Lisa @ The Golden Spoons says
Beautiful review Chris! I have not read the book. In some ways, I have felt it “didn’t apply to me” because I haven’t been through anything like they have and, honestly, was afraid it might be a bit of a downer. I am happy to hear that it gives a message of hope and I will download it!
momcafe says
I know exactly what you mean, Lisa. It was a tough one to open… and yet, I felt an incredible responsibility to honor each precious soul that has survived such a terrible tragedy. I wanted to take in each and every word, and try to imagine their pain- as a mom, I felt compelled to- in the very least, make their stories known, and valued. I believe there is a part of us in each one of them… a heart for our children, and the strength of a mother.
Janine Huldie says
I read and reviewed as well and I totally agree with you Chris, everyone does need to read this book! Seriously, I could not put it down and all the wonderful voices and hearts shared here in one place was just amazing!
momcafe says
It truly was an inspiration and an incredible testimony to the power of strength and light in a dark world of loss. I feel honored to share such an incredible book with everyone!
Considerer says
Chris, thank you for such a gorgeous, beautiful review, and your wonderful words and spirit poured out into this labour of love. Thanks to AnnMarie for asking you – I kinda wish I’d thought of it first! You’re both amazing.

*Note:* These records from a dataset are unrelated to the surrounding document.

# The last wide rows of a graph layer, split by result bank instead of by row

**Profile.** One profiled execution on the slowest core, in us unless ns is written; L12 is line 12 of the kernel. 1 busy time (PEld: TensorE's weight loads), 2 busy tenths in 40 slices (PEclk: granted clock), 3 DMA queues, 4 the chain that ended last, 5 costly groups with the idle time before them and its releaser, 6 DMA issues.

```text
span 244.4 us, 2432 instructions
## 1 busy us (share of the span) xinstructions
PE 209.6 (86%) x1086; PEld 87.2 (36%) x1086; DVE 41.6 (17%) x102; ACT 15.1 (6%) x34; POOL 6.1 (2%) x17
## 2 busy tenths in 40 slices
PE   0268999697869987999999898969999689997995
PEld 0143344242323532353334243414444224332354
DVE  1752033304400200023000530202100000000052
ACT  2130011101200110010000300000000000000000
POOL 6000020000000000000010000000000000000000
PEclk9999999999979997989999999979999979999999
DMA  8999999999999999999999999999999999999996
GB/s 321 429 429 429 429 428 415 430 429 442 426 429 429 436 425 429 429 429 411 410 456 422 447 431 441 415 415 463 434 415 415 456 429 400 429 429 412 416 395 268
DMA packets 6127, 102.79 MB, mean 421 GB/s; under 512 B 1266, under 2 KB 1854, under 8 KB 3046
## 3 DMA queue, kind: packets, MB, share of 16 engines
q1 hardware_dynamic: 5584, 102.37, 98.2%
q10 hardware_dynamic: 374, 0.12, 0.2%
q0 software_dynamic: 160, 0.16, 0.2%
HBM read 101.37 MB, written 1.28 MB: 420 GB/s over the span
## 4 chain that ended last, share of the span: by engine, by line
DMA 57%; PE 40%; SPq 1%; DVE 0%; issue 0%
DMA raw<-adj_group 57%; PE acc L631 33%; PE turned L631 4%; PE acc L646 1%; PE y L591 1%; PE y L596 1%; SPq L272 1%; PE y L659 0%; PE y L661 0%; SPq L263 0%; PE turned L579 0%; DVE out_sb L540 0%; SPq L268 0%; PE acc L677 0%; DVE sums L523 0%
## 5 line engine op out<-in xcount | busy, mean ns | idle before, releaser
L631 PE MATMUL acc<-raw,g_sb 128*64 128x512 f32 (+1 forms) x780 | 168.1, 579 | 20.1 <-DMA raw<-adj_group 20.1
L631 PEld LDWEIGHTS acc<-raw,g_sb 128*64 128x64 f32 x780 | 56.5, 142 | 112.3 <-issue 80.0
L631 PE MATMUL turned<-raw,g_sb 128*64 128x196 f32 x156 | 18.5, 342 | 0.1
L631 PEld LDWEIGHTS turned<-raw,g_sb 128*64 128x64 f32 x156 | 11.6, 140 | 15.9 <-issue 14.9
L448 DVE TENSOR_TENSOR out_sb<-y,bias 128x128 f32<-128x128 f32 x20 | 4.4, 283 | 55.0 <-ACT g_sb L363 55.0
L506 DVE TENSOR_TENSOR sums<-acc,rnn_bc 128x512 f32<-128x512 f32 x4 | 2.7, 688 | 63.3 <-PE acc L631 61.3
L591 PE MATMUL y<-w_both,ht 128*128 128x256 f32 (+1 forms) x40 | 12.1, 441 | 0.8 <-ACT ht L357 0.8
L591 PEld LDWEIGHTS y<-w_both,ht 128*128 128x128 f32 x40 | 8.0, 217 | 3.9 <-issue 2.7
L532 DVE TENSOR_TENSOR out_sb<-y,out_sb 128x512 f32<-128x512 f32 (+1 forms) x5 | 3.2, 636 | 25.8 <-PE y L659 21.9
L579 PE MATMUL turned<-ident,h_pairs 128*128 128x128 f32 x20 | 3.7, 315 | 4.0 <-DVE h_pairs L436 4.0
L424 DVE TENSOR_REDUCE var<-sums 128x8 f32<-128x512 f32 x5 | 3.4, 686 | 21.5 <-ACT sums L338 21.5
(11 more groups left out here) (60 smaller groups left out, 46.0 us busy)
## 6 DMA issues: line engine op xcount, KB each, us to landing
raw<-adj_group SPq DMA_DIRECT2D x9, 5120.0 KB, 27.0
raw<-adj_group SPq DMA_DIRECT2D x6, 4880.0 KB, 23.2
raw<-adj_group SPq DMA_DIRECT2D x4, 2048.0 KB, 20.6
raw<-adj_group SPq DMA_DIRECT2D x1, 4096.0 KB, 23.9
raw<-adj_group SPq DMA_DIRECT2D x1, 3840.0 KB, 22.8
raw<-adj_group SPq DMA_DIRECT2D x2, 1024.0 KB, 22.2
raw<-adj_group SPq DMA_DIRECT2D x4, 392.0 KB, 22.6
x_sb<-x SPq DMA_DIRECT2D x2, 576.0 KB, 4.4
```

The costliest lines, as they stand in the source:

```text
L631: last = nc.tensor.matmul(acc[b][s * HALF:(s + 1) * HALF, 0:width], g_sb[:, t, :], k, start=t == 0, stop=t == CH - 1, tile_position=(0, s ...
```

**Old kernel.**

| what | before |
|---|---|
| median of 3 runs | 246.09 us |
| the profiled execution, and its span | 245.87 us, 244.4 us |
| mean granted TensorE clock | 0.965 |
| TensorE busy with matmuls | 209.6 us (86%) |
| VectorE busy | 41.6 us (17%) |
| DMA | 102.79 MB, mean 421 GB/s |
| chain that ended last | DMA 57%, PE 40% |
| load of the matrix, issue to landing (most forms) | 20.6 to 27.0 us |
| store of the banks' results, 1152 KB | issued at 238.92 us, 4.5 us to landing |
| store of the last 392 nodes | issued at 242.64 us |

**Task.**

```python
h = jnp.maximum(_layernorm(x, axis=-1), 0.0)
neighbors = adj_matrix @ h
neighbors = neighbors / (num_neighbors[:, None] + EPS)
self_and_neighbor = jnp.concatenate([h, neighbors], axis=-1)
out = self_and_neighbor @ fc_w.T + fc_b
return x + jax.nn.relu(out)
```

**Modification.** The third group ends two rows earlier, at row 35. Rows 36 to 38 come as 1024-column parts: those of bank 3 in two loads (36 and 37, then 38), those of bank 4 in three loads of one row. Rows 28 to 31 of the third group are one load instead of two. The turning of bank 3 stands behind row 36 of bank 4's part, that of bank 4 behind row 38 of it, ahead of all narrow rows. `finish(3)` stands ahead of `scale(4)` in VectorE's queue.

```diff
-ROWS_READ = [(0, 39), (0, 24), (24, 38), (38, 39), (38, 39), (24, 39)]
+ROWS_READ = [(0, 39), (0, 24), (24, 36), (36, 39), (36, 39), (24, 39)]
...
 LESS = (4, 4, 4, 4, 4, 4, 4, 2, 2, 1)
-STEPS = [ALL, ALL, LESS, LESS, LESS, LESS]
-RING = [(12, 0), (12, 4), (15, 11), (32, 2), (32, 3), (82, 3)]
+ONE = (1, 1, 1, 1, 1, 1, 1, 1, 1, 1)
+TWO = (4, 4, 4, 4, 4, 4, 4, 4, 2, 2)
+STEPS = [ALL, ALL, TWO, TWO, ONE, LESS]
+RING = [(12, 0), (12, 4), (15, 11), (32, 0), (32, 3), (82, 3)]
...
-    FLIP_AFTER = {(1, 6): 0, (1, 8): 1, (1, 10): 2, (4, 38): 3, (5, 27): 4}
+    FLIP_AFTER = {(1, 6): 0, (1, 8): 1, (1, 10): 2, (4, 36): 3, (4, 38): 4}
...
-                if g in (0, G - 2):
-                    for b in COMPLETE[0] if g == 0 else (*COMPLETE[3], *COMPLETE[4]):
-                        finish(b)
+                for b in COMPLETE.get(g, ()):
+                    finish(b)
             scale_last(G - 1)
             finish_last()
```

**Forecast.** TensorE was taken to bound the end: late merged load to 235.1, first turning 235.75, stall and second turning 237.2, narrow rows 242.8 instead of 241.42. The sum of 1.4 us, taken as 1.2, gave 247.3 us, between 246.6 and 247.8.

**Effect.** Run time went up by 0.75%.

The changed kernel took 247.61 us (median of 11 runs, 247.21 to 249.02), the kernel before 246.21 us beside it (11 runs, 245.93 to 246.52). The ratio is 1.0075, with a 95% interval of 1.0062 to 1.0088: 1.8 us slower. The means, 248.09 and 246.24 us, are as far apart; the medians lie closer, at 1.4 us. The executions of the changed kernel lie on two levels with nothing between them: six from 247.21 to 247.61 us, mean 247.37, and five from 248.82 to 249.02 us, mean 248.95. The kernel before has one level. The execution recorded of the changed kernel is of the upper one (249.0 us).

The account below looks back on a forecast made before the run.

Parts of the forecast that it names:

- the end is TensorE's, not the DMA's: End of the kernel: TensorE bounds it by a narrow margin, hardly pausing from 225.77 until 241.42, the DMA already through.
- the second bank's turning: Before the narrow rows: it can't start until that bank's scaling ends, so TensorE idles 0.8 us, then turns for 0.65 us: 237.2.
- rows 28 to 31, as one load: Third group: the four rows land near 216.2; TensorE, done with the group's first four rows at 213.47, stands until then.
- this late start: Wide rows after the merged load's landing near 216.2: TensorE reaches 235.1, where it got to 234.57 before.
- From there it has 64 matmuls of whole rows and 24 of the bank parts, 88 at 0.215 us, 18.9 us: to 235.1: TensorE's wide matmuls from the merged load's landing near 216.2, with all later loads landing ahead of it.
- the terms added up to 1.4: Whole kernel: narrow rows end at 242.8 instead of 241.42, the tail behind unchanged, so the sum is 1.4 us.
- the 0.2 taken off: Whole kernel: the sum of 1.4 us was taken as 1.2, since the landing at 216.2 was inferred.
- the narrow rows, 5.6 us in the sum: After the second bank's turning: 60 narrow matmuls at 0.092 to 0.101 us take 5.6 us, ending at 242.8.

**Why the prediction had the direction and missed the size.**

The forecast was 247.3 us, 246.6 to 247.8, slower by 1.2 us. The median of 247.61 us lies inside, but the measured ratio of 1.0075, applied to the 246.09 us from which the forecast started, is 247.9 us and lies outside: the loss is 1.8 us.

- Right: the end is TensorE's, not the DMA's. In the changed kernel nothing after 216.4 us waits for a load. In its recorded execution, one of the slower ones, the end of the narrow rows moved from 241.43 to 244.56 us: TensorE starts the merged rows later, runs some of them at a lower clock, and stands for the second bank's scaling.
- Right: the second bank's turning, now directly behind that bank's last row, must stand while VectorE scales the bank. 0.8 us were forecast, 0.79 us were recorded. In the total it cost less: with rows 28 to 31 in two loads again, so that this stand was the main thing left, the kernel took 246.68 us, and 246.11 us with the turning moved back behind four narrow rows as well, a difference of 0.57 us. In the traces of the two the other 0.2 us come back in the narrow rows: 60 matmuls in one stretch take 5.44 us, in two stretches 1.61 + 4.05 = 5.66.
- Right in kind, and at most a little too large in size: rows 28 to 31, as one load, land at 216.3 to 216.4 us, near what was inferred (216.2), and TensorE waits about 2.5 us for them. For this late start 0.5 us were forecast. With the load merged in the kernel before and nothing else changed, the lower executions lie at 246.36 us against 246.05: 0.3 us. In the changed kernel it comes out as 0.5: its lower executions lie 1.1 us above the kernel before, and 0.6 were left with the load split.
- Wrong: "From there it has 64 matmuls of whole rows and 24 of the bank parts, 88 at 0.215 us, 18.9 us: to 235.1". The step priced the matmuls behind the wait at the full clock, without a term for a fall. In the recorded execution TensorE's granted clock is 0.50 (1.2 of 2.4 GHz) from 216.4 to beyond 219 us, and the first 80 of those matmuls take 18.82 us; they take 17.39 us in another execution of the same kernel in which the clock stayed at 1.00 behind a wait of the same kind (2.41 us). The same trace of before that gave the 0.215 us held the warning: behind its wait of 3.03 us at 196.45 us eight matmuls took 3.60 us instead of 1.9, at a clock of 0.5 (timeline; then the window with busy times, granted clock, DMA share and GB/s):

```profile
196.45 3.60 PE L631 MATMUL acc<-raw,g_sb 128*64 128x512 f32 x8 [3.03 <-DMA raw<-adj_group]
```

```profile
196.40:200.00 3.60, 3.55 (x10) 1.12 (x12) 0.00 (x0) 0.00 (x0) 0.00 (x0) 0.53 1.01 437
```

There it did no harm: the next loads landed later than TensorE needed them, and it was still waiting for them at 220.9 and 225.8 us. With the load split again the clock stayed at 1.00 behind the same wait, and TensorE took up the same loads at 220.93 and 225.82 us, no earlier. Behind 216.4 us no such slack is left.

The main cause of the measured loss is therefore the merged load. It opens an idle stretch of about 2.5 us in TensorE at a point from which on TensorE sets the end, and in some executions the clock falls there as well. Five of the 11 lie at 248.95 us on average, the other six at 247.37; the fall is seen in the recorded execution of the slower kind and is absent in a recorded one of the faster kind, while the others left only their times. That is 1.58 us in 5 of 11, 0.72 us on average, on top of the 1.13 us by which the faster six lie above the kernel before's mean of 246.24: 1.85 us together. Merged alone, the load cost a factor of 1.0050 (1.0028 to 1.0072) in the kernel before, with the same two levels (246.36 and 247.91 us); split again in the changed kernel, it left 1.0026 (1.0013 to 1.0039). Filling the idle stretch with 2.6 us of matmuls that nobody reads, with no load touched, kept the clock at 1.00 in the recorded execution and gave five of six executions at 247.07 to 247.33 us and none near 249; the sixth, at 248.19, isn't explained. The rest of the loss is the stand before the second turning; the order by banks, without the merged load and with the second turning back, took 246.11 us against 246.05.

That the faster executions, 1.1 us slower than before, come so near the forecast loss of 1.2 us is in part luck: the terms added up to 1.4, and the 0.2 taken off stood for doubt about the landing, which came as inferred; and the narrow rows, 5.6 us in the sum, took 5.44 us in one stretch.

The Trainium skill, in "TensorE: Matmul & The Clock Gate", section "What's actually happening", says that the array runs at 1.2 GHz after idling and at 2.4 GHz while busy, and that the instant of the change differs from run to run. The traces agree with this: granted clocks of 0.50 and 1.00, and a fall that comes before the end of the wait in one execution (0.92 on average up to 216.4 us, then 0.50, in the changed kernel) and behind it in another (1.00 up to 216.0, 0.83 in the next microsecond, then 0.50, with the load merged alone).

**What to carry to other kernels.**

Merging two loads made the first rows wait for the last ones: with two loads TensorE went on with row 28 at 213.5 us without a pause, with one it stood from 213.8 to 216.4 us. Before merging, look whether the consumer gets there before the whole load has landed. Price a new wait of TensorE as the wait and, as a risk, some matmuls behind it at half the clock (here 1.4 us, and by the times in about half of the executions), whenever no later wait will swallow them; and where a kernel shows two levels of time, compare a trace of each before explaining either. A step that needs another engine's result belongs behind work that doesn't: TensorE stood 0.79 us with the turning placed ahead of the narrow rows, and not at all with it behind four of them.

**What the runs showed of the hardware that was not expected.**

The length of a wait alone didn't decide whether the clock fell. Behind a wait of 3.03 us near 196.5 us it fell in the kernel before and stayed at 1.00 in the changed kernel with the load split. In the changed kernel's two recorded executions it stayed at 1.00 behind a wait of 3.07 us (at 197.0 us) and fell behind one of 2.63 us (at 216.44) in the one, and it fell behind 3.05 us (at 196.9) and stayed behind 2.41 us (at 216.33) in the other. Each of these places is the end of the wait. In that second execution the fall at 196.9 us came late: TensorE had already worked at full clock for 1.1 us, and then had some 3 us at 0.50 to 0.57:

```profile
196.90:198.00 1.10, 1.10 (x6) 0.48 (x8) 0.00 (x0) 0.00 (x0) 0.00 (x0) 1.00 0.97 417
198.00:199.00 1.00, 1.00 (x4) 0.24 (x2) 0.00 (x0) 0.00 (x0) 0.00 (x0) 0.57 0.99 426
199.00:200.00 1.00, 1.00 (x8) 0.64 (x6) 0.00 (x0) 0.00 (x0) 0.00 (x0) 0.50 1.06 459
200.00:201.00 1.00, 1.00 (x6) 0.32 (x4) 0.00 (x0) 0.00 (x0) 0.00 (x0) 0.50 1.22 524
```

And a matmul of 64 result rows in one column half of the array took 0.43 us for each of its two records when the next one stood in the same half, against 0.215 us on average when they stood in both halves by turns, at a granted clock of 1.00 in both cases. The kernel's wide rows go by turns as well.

And thank you for sharing so much that it’s a message of hope, in the end, that there *is* that sunshine, and that none of us in this are alone. Ever. And never need to be.
Thank you for you *HUGS*
momcafe says
You are ever so welcome, dear Lizzi! Through heartbreak comes hope and healing… it may look different for each person. But I pray it comes to all.
Alexa (katbiggie) says
This is an absolutely AMAZING and heartfelt review Chris! I’m sorry it took me a little while to get over here, but this is just absolutely so beautiful. Thank you for sharing this and for helping us spread our message of hope and encouragement! This is the best review so far – BY A LOT! Love you friend!
momcafe says
AW!! I am SO thrilled that you approve of my review Alexa. YOU, my friend are amazing… in every way. It was a tremendous honor to read it, and review it and I pray parents everywhere read it. XOXO
Debi says
I love the statement: I chose hope. I can be happy again.
momcafe says
AMEN to THAT Debi. One of my favorite statements too. 🙂
Amber says
That sounds like a really moving book.
momcafe says
Oh yes it is, Amber. Yes it is…
Stephanie says
Chris, I just started reading this last night. I’ve only made it through the intros and I’m already moved. There is such a genuine, raw honesty that pours through. I’ve been hesitant to read it but your review, worded so beautifully, makes me realize I don’t have to be afraid of the emotion it’s sure to bring about. I admit it, I’ve been a little afraid.
momcafe says
I get that Stephanie… it is hard to face the unthinkable and read so many devastating stories… BUT it is threaded with hope and healing. I love that. Powerful purpose. Indeed.
The Insomniac's Dream says
You know I read this review ages ago when you first wrote it- and I wasn’t able to comment at the time. I promised myself I would come back and I guess I forgot.
Of course in December I’m a mess and I can’t be expected to remember much else then to breath and keep getting up every morning.
Thank you so much for reading, for the beautiful review and for your kind words on my blog when I wrote about my son.